Bij uitspraak van 16 december 2022 heeft de rechtbank het door T&W Bouw en [appellant] daartegen ingestelde beroep gegrond verklaard, het besluit van 27 juli 2021 vernietigd en bepaald dat de rechtsgevolgen van dat besluit in stand blijven.
Tegen deze uitspraak hebben T&W Bouw en [appellant] hoger beroep ingesteld.
Het college en [partij] hebben een schriftelijke uiteenzetting gegeven.
De Afdeling heeft de zaak op zitting behandeld op 5 december 2024, waar T&W Bouw, vertegenwoordigd door [gemachtigde], en [appellant], beiden bijgestaan door mr. J. van Groningen, advocaat in Middelharnis, en het college, vertegenwoordigd door E.A.W. Hurkens en T.P.L. Pijnappels, zijn verschenen. Verder is [partij], vertegenwoordigd door mr. drs. F.K. van den Akker, advocaat in Eindhoven, via een videoverbinding op de zitting gehoord.
Overwegingen
Overgangsrecht inwerkingtreding Omgevingswet
1. Op 1 januari 2024 zijn de Omgevingswet en de Invoeringswet Omgevingswet in werking getreden. Als een verzoek om handhaving van de Wet algemene bepalingen omgevingsrecht (hierna: Wabo) is ingediend vóór het tijdstip van inwerkingtreding van de Omgevingswet, dan blijft op grond van artikel 4.3, aanhef en onder a, van de Invoeringswet Omgevingswet het recht zoals dat gold onmiddellijk vóór dat tijdstip van toepassing tot het besluit op dat verzoek onherroepelijk wordt.
Het verzoek om handhaving is gedaan op 21 september 2020. Dat betekent dat in dit geval de Wabo, zoals die gold vóór 1 januari 2024, van toepassing blijft.
Inleiding
2. [partij] is eigenaar van de loods die zij ten tijde van het besluit van 23 februari 2021 verhuurde aan [bedrijf]. T&W Bouw heeft in de buurt van de loods haar bedrijf gevestigd. [appellant] woont tegenover de loods. T&W Bouw en [appellant] stellen last te hebben van het verkeer door de vestiging van [bedrijf]. Zij hebben daarom het college gevraagd op te treden, omdat in de loods twee bedrijven zijn gevestigd en dat volgens hen niet mag. Het college heeft zich op het standpunt gesteld dat de bedrijfsactiviteiten van [bedrijf] niet passen binnen de bestemmingsplanregels en ook niet vergund zijn. Deze zijn daarom niet toegestaan. Het college heeft daarom een zogenoemde ‘last onder dwangsom’ opgelegd. Deze houdt in dat [partij] de overtreding binnen drie maanden ongedaan moet maken.

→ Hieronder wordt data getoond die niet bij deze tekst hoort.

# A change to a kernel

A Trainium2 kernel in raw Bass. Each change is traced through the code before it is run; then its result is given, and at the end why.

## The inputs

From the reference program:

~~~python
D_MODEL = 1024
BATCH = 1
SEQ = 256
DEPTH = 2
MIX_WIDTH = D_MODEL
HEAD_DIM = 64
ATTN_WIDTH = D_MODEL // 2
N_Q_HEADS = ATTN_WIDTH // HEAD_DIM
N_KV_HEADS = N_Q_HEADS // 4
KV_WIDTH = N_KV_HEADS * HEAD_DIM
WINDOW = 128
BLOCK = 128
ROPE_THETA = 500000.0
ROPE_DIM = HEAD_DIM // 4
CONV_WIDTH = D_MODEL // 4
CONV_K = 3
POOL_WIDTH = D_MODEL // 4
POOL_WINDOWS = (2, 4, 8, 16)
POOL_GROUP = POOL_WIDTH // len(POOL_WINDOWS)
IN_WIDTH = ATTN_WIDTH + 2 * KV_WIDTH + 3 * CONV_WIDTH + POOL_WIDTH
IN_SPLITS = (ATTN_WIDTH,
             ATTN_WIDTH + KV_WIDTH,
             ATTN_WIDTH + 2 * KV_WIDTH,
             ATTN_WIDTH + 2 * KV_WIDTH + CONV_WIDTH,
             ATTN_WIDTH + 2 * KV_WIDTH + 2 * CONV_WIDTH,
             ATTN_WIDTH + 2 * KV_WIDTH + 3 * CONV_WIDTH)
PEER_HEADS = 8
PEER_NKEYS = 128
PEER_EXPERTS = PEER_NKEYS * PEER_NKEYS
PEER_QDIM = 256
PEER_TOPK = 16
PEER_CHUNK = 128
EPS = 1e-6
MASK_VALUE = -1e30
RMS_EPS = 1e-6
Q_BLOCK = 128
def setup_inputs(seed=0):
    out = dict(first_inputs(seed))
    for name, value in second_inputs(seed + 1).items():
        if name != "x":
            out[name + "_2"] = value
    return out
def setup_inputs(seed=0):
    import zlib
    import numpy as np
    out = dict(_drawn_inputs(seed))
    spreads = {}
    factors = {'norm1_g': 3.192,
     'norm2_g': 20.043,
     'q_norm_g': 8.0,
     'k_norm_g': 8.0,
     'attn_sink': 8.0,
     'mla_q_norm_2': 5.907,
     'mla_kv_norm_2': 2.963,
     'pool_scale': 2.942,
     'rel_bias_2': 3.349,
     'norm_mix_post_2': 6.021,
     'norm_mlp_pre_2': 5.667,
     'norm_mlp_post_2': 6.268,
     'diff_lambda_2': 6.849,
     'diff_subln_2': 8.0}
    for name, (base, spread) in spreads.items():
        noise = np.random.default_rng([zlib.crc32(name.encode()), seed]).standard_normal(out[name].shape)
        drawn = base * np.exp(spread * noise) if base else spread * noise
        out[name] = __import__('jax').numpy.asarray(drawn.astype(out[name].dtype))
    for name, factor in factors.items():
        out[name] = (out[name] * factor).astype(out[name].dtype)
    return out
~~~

2.1. De rechtbank heeft het besluit op bezwaar vernietigd, omdat het college de hoogte van de dwangsom in het besluit niet goed had gemotiveerd. Omdat het college dit op zitting alsnog heeft gedaan, heeft de rechtbank de rechtsgevolgen in stand gelaten. In deze uitspraak gaat de Afdeling in op de vraag of de rechtbank de beroepsgrond over de lengte van de begunstigingstermijn die het college heeft gegeven terecht niet heeft besproken en of de rechtbank de rechtsgevolgen van het vernietigde besluit in stand mocht laten.
Heeft de rechtbank de beroepsgrond over de lengte van de begunstigingstermijn terecht niet besproken?
3. T&W Bouw en [appellant] betogen dat de rechtbank ten onrechte de beroepsgrond over de lengte van de begunstigingstermijn niet heeft besproken. Hierover voeren zij aan dat de aanmerkelijke kans bestaat dat [partij] door middel van verhuur van haar loods aan derden de overtreding opnieuw begaat, omdat zij al eerder dezelfde overtreding heeft begaan.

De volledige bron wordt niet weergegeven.